But — and this is the part I want you to hear — how people feel about the economy and how they actually spend in it are two different things right now. Restaurants overall are down 1.6% year over year, but full-service dining is up 0.8%. That's not a contradiction. That's a signal.
When budgets tighten, consumers don't stop spending. They get choosier. They cut the things that feel transactional and keep the things that feel worth it. So the question for every one of us is not “Will customers spend?" It is "Am I offering something they will choose to spend money on?" Your value proposition has never mattered more. If you can't articulate why you're worth choosing right now, this is the moment to fix that.
Owners are uncertain, but we are not unprepared
The NFIB Small Business Optimism Index fell 3 points to a historic low. The Uncertainty Index climbed 4 points. Those are real concerns and I'm not going to wave them off.
But check out this number: 94% of small business owners say they feel financially prepared for the next 12-18 months. Read that again. In a moment when every macro indicator is screaming, 94% of us are saying we've got this.

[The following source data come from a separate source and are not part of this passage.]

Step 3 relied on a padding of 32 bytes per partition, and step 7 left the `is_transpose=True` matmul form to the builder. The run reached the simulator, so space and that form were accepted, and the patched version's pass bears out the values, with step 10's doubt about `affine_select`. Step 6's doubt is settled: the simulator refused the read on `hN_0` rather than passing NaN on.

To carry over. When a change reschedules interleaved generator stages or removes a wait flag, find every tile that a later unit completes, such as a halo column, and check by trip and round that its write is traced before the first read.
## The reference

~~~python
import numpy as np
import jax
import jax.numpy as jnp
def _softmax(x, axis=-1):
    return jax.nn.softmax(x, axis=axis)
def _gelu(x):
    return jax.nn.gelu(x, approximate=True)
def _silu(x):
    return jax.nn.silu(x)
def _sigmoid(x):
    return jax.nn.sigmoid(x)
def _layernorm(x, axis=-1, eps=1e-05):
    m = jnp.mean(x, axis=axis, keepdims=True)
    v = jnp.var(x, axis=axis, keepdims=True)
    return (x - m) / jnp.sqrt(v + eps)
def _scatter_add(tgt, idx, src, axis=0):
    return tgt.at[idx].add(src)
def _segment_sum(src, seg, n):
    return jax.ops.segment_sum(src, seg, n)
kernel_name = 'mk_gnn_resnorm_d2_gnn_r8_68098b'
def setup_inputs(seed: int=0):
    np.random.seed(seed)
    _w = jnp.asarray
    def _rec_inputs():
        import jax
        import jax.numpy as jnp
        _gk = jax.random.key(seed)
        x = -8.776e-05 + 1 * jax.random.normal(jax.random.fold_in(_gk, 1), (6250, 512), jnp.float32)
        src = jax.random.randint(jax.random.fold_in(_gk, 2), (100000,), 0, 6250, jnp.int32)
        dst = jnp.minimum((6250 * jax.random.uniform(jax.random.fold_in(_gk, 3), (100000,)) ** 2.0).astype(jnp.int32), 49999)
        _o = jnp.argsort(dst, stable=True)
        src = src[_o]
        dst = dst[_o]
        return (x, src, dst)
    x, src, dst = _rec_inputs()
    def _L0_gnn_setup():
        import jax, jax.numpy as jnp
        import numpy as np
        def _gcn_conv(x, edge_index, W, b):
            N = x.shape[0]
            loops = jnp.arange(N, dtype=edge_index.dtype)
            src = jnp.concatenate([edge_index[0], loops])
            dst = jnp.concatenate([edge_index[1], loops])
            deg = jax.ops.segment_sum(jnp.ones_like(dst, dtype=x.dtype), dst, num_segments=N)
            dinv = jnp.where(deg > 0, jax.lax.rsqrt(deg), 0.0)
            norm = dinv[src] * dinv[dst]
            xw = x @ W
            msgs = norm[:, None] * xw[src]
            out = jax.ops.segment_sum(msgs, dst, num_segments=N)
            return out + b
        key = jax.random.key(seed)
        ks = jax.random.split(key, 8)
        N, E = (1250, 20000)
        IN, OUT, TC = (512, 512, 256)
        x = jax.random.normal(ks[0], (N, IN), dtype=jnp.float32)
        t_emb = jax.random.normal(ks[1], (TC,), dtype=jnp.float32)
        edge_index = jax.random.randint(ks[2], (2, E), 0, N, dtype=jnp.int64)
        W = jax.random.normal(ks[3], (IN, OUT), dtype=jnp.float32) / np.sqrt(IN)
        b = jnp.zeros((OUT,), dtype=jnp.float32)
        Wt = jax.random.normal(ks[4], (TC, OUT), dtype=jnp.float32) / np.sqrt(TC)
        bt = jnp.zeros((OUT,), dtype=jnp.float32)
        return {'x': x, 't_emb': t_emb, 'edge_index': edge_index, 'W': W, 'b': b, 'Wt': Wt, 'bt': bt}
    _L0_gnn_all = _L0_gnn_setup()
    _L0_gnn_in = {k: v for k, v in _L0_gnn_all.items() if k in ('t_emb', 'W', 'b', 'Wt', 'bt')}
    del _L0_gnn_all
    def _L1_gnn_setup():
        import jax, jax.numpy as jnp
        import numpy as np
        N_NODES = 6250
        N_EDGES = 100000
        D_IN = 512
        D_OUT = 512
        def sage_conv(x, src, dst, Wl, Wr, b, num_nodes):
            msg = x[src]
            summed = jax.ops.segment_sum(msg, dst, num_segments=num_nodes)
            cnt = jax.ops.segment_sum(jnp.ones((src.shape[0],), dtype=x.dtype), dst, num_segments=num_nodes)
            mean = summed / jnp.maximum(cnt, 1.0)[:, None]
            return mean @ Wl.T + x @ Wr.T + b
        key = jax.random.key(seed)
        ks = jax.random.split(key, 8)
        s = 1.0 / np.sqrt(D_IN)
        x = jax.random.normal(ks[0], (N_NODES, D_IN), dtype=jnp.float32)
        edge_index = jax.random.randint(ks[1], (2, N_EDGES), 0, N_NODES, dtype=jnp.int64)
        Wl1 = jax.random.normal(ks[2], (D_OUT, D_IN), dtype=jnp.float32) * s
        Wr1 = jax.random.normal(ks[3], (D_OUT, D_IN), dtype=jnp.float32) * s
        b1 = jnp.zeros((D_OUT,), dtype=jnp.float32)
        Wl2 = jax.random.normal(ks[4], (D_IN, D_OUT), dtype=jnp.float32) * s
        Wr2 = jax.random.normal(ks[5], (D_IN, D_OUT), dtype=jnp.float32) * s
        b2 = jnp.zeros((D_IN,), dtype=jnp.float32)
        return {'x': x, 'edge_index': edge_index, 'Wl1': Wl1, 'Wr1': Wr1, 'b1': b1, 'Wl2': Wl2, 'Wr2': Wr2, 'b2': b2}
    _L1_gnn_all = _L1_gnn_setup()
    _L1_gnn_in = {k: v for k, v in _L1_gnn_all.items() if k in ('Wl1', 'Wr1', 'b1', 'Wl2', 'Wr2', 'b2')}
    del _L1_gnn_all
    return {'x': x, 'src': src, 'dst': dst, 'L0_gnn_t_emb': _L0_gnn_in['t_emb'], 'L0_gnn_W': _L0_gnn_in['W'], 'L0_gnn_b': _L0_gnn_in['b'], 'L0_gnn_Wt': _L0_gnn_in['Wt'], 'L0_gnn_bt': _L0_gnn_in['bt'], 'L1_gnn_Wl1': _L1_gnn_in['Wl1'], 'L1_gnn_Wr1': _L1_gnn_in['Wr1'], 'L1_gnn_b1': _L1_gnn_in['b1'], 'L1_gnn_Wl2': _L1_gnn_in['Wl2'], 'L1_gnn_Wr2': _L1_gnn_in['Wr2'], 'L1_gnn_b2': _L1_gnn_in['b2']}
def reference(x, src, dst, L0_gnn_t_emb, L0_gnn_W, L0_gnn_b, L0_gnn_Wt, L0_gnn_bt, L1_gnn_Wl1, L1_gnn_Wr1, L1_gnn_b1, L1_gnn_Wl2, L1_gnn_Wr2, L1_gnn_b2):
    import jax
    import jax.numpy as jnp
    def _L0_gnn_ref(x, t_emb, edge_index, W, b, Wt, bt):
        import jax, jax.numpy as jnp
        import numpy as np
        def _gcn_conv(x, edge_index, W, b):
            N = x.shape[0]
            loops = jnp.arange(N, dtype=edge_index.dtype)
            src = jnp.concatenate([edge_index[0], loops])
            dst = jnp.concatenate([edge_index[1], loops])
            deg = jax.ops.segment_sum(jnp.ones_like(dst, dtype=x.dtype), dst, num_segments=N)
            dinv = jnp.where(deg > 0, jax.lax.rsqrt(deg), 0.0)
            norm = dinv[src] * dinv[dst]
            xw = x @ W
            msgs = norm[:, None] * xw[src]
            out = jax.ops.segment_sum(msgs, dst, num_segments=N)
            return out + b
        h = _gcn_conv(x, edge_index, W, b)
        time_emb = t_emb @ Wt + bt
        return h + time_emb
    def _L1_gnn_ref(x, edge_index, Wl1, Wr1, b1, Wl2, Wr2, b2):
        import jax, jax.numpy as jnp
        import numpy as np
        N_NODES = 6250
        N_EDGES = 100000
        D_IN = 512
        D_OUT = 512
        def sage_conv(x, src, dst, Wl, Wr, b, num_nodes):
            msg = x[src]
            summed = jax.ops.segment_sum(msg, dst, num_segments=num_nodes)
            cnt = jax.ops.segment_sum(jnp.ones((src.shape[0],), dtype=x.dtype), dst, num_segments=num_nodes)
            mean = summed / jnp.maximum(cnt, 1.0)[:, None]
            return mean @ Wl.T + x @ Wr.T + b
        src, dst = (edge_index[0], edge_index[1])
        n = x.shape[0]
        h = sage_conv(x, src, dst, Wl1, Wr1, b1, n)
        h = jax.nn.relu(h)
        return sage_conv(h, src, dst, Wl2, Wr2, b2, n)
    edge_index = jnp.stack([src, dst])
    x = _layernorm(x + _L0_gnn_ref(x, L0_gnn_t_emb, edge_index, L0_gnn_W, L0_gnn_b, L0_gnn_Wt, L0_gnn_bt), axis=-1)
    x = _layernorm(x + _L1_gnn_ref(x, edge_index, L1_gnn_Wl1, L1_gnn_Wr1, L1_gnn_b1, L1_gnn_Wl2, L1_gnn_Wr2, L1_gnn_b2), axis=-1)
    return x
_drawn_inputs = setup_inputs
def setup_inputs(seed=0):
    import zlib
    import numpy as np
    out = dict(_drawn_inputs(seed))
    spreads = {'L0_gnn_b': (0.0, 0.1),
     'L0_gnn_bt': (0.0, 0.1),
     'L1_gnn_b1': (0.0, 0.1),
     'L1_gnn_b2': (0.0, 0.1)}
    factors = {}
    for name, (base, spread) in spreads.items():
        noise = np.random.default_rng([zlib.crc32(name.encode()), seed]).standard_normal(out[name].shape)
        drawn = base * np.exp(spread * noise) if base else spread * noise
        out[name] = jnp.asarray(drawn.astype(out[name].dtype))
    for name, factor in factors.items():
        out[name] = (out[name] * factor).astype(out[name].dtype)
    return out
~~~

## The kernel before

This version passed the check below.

Here's the honest caveat: only 24% report having more than 6 months of operating reserves. So "prepared" doesn't always mean "cushioned." Sometimes it means resourceful. It means we've already done the hard work — trimming, planning, stress-testing, problem-solving. It means we've built the muscle for exactly this kind of environment.
That, to me, is the real story in this data. Not the doom. Not the headlines. The fact that female founders and small business owners across this country are quietly, consistently, steadying their ships.
So what do you actually do with all of this?
A few things worth your attention this week:
Watch your real revenue, not just your top line. Run the inflation-adjusted math. Know where you actually stand.
Tighten your cash flow before you need to. If your invoices are sitting at 28.8 days, even small changes — clearer terms, faster follow-up, automated reminders — can change your whole month.
Get clear about your value. Customers are still spending, just more selectively. Make sure they know exactly why you're worth choosing.
Build the reserve if you can. Six months is the target. Only one in four owners are there. Every month you add changes your options.
Stay the course and make this summer count. Spend the next few months setting objectives, systematizing your business, and evaluating what is working for you. We are here to help you parse the data, hone your skills, and offer accountability and expertise as you hang on during tough times.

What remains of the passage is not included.